Дед отставил недопитую чашку, опустил большую седую голову с апостольской белой бородой и сцепил в замок руки на столе.
— Не уходи из дома, Христом-богом прошу. Будь наследником дела.
— Да ворочусь я…
— А кто знает? Может, и не воротишься. В море-то опасно, на каждом шагу погибель!
— Понапрасну вы, дедушко, меня запугиваете, я ведь уж не маленькой.
— Вырос сам-большой, а ума ни на грош. Поедем-ко домой, — сказал решительно дед и, расплатившись с половым, вышел из трактира.
Всю дорогу до дома дед молчал, неодобрительно косясь на внука.
2
Вернувшись с пристани, дед, не распрягая лошади, поставил ее на дворе, напоил и задал овса.
Мать позвала обедать.
Зосима Иринеевич за столом почти всегда был словоохотлив, делился новостями, которые ему довелось услышать, снисходительно похваливал дочь за умение готовить пищу, а иной раз и поругивал ее полушутя за «пересолы» или «недосолы».
На этот раз он хмурился и помалкивал, неодобрительно посматривая на внука. От этих косых взглядов Егору было неловко, и он, потупясь, с преувеличенным старанием действовал деревянной ложкой, избегая глядеть деду в глаза.
Причиной плохого настроения деда был, конечно, давешний разговор в трактире. «Как знать, — думал Зосима Иринеевич, — что на уме у парня? Подрос, окреп, почувствовал себя настоящим мужиком, душа требует живого, рискового дела… А вдруг убежит из дому и наймется на какую-нибудь посудину?»
Отобедав, дед вышел из-за стола, перекрестился и, вместо того, чтобы прилечь, как обычно, на кровать и вздремнуть, вышел на улицу, отвязал коня и укатил куда-то на телеге, не сказав никому ни слова.
Мать Егора, Марья Зосимовна, не могла не заметить тучки, набежавшей на отцовский лоб, но не посмела спросить о причине плохого настроения. Она поставила перед Егором глиняную кружку с молоком и сказала:
— Что дед, что внук — одна стать. Надулись севодни оба, как мыши на крупу. Уж не огорчил ли ты деда, Егорушко?

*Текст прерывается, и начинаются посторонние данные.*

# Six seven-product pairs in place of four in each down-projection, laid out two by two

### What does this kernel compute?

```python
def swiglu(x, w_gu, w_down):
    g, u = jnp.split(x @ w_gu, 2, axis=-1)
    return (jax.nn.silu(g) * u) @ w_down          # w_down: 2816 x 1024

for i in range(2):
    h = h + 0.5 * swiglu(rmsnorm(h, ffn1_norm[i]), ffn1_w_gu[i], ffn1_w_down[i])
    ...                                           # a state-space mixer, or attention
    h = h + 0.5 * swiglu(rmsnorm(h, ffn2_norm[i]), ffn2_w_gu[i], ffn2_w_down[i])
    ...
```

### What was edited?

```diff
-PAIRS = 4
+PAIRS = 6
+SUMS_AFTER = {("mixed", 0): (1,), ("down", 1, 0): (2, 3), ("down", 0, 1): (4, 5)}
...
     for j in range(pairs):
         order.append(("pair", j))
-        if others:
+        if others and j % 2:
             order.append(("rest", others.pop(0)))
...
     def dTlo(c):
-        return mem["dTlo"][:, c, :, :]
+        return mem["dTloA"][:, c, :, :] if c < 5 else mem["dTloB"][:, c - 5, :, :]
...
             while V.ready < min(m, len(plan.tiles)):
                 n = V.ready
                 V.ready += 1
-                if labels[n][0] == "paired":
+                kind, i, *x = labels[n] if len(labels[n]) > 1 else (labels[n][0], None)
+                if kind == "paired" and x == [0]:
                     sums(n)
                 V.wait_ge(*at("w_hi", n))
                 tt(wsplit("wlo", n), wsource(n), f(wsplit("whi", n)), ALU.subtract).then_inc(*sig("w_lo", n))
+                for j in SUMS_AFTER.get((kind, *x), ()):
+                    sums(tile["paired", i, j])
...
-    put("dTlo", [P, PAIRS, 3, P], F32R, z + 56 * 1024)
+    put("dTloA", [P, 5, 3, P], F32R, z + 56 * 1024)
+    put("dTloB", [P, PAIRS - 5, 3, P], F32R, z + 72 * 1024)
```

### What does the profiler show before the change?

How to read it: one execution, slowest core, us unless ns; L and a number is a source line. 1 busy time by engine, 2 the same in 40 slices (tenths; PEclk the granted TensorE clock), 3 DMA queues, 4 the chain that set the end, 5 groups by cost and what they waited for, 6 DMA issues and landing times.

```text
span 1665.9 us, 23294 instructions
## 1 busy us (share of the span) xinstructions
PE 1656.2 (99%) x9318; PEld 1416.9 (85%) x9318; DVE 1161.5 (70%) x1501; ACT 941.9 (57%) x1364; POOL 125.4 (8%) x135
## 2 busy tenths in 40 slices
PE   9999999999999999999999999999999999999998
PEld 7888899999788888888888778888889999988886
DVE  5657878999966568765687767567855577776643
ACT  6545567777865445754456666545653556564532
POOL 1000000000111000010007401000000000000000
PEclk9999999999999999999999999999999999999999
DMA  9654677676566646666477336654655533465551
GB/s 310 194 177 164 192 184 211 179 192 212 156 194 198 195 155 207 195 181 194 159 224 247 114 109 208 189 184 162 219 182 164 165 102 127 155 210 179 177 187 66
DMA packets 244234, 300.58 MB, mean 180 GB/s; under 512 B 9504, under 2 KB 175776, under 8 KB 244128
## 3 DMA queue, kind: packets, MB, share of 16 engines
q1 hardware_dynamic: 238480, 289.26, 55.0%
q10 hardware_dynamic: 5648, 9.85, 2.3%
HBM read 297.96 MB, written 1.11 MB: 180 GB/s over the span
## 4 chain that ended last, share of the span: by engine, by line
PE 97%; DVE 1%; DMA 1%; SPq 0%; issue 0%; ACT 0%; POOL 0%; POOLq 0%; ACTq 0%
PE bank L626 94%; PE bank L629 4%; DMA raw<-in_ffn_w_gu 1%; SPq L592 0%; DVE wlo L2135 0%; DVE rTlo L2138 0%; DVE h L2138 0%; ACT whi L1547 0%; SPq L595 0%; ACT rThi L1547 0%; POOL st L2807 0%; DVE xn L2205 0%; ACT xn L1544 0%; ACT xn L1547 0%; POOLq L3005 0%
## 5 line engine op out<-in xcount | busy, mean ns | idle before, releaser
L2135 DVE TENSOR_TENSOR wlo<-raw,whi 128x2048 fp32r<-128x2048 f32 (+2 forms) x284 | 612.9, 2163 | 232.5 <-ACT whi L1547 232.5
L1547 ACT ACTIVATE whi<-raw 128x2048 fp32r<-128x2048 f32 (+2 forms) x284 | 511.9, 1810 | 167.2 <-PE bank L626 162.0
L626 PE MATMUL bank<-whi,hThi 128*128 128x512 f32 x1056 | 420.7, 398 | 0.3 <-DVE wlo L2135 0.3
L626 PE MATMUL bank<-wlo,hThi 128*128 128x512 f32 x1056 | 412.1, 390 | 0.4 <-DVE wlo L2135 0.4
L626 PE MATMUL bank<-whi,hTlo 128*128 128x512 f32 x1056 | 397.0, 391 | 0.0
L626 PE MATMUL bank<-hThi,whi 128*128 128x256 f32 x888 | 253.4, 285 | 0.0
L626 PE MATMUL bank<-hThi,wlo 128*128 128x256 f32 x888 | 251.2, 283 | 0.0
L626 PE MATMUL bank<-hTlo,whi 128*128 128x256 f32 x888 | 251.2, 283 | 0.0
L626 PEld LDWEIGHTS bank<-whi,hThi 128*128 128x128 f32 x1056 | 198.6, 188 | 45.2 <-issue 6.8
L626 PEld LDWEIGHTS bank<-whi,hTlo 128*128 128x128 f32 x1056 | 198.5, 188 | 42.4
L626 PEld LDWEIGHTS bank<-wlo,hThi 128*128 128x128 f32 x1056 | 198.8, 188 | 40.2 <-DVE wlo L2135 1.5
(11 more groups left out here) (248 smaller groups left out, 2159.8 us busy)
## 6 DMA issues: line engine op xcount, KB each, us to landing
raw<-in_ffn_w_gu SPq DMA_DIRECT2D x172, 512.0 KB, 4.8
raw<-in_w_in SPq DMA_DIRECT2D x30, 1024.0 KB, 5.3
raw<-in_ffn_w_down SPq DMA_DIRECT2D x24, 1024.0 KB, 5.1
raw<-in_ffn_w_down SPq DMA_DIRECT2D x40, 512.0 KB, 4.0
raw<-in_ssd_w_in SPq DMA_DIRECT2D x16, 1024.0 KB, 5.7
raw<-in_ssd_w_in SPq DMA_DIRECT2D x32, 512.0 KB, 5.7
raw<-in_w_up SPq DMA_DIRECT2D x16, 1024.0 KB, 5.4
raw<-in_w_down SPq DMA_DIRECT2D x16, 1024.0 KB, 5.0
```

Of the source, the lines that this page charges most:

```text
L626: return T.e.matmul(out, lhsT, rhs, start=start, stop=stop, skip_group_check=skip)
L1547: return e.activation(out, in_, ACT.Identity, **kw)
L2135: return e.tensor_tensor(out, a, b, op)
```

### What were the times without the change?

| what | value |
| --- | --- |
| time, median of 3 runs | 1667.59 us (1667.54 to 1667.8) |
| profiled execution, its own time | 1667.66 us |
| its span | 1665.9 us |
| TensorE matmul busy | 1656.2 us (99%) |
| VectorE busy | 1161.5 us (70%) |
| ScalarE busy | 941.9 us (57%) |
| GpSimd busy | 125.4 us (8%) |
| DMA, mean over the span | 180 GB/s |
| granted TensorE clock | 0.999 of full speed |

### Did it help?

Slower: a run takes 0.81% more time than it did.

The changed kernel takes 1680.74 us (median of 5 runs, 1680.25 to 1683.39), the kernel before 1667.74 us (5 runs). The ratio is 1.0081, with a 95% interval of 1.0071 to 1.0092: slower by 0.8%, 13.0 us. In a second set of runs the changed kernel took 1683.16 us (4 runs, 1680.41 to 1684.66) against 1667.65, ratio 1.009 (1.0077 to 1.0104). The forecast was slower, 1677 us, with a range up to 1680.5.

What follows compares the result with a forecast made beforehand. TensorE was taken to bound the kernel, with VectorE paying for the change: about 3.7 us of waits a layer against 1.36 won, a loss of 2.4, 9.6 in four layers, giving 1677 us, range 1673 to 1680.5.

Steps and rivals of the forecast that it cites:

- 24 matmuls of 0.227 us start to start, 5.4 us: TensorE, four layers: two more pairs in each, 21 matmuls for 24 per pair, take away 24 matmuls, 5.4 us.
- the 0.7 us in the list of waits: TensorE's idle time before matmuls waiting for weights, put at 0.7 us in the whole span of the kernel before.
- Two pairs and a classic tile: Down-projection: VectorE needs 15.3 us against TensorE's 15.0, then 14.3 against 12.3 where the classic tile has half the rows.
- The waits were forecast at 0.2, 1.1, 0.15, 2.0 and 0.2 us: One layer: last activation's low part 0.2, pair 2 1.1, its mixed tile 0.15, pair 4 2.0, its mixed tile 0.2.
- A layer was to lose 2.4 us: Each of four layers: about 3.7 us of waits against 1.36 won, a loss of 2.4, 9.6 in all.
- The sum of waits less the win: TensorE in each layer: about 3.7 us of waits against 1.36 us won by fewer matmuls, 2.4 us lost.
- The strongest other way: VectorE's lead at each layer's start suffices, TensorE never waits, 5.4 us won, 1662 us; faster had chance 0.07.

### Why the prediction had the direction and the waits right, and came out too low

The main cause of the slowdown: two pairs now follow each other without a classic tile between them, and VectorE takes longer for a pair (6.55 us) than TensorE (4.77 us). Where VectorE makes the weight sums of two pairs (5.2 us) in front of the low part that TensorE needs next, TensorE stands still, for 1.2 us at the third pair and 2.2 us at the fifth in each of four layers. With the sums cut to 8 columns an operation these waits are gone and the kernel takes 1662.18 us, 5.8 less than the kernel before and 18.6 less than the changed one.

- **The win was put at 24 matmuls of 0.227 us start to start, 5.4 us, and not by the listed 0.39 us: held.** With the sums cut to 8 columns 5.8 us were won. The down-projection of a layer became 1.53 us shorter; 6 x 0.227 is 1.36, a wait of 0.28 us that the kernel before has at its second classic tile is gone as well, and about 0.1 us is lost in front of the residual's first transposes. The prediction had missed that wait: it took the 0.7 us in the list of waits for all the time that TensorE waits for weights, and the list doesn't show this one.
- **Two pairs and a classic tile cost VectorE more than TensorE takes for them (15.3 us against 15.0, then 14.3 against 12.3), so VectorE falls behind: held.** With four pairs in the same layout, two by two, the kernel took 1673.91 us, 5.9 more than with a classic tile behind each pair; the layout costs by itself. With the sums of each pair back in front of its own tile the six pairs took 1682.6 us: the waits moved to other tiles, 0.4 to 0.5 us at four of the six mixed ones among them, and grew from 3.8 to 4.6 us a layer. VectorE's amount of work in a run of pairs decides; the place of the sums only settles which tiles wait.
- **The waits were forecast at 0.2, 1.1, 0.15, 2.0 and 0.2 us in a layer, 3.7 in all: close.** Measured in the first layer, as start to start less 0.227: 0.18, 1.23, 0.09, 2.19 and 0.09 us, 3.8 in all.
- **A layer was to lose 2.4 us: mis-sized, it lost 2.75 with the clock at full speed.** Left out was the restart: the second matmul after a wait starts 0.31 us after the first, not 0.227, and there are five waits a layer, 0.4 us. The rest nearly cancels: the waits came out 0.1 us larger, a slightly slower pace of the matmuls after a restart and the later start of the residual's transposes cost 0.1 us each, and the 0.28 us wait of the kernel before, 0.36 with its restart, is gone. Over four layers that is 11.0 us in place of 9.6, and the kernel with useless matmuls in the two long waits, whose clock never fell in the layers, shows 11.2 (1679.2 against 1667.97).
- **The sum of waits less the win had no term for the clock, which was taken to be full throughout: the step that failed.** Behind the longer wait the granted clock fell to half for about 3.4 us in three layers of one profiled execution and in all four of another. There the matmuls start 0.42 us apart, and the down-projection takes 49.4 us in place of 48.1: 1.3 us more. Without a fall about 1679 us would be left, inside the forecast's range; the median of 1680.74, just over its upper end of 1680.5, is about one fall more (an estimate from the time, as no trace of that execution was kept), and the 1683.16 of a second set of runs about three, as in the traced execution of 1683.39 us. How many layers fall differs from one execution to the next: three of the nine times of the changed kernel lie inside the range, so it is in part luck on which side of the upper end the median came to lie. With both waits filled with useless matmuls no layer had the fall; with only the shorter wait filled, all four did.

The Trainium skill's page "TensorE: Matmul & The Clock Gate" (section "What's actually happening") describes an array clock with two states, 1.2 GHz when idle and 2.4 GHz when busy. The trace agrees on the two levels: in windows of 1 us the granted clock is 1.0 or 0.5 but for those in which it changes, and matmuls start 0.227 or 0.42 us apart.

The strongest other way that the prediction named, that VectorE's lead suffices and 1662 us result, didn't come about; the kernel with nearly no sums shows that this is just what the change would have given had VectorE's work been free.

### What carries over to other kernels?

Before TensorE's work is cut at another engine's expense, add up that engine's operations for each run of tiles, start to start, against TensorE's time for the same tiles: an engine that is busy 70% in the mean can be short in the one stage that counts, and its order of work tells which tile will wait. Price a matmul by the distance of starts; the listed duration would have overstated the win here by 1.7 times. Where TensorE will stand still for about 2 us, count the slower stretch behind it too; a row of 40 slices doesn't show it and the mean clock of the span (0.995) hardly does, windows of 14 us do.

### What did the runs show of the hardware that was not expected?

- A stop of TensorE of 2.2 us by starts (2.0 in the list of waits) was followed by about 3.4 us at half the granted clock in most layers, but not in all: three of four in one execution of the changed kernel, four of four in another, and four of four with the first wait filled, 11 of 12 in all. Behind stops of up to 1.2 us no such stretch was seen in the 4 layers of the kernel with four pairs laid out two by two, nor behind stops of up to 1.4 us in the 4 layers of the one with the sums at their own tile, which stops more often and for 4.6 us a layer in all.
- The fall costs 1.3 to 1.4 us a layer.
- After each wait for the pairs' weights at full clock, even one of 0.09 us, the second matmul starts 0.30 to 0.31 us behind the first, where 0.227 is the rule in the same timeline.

— Может, ему нездоровится, от того и потемист, — уклончиво ответил сын.
Мать тихонько вздохнула, сняла с себя пестрядинный клетчатый фартук, упрятала рассыпавшиеся русые волосы под легонький ситцевый платочек. Она была еще довольно приглядна, стареть не торопилась. Синеглазая, с ямочками на щеках, она неторопливо и с достоинством ходила по избе, делая привычные хозяйственные дела.
— Стареет батюшко, да что поделать? Годы текут, как вешня вода…
Егор молчал, молчал да и вымолвил:
— Даве у пристани корабли видел. Большие красавцы, многопарусные. Идут в разные края. А один дак прямо в Норвегию… Купеческой трехмачтовик. Попроситься бы в команду, поплавать…
— Тебе плавать рано, Егорушко! — сразу насторожилась мать, и в голосе ее можно было уловить досаду. — Ты еще мал да слабенек. И неопытен тоже…
— Не так уж и мал. И вовсе не слабенек. Двухпудовые мешки носил!.. — обиделся Егор. — В мои-то годы…
Мать перебила:
— В твои-то годы надобно дома сидеть, паруса шить, деду угождать. О море нечего и думать.
— Уж и подумать нельзя?
— Нельзя. Отец-от ушел да и не воротился! Ты эти свои задумки из головы выбрось!
— Нету задумок, — поспешил Егор успокоить мать.
— Ну раз нету, дак и ладно.
Мать, конечно, в море его не отпустит. И надеяться нечего. А о деде и говорить не приходится… Егор неторопливо вылез из-за стола:
— Я в парусную.
— Иди-ко потрудись. Из дому не отлучайся! Дед осерчает.
— Ладно.
В парусной Егор посидел на табурете, поглядел в окошко, потом стал помогать Акиндину, разворачивающему на столе новую штуку полотна. Яков и Тимофей, пока им работы по шитью не было, пилили во дворе дрова на зиму.
— Акиндин, много ли тебе лет было, когда ты в море ушел? — спросил Егор.
— Двенадцать.
— И где ты плавал попервости?
— Сперва в зуйки пошел на Мурман. Два года у котлов коптился, кашеварил, тюки отвивал[13]…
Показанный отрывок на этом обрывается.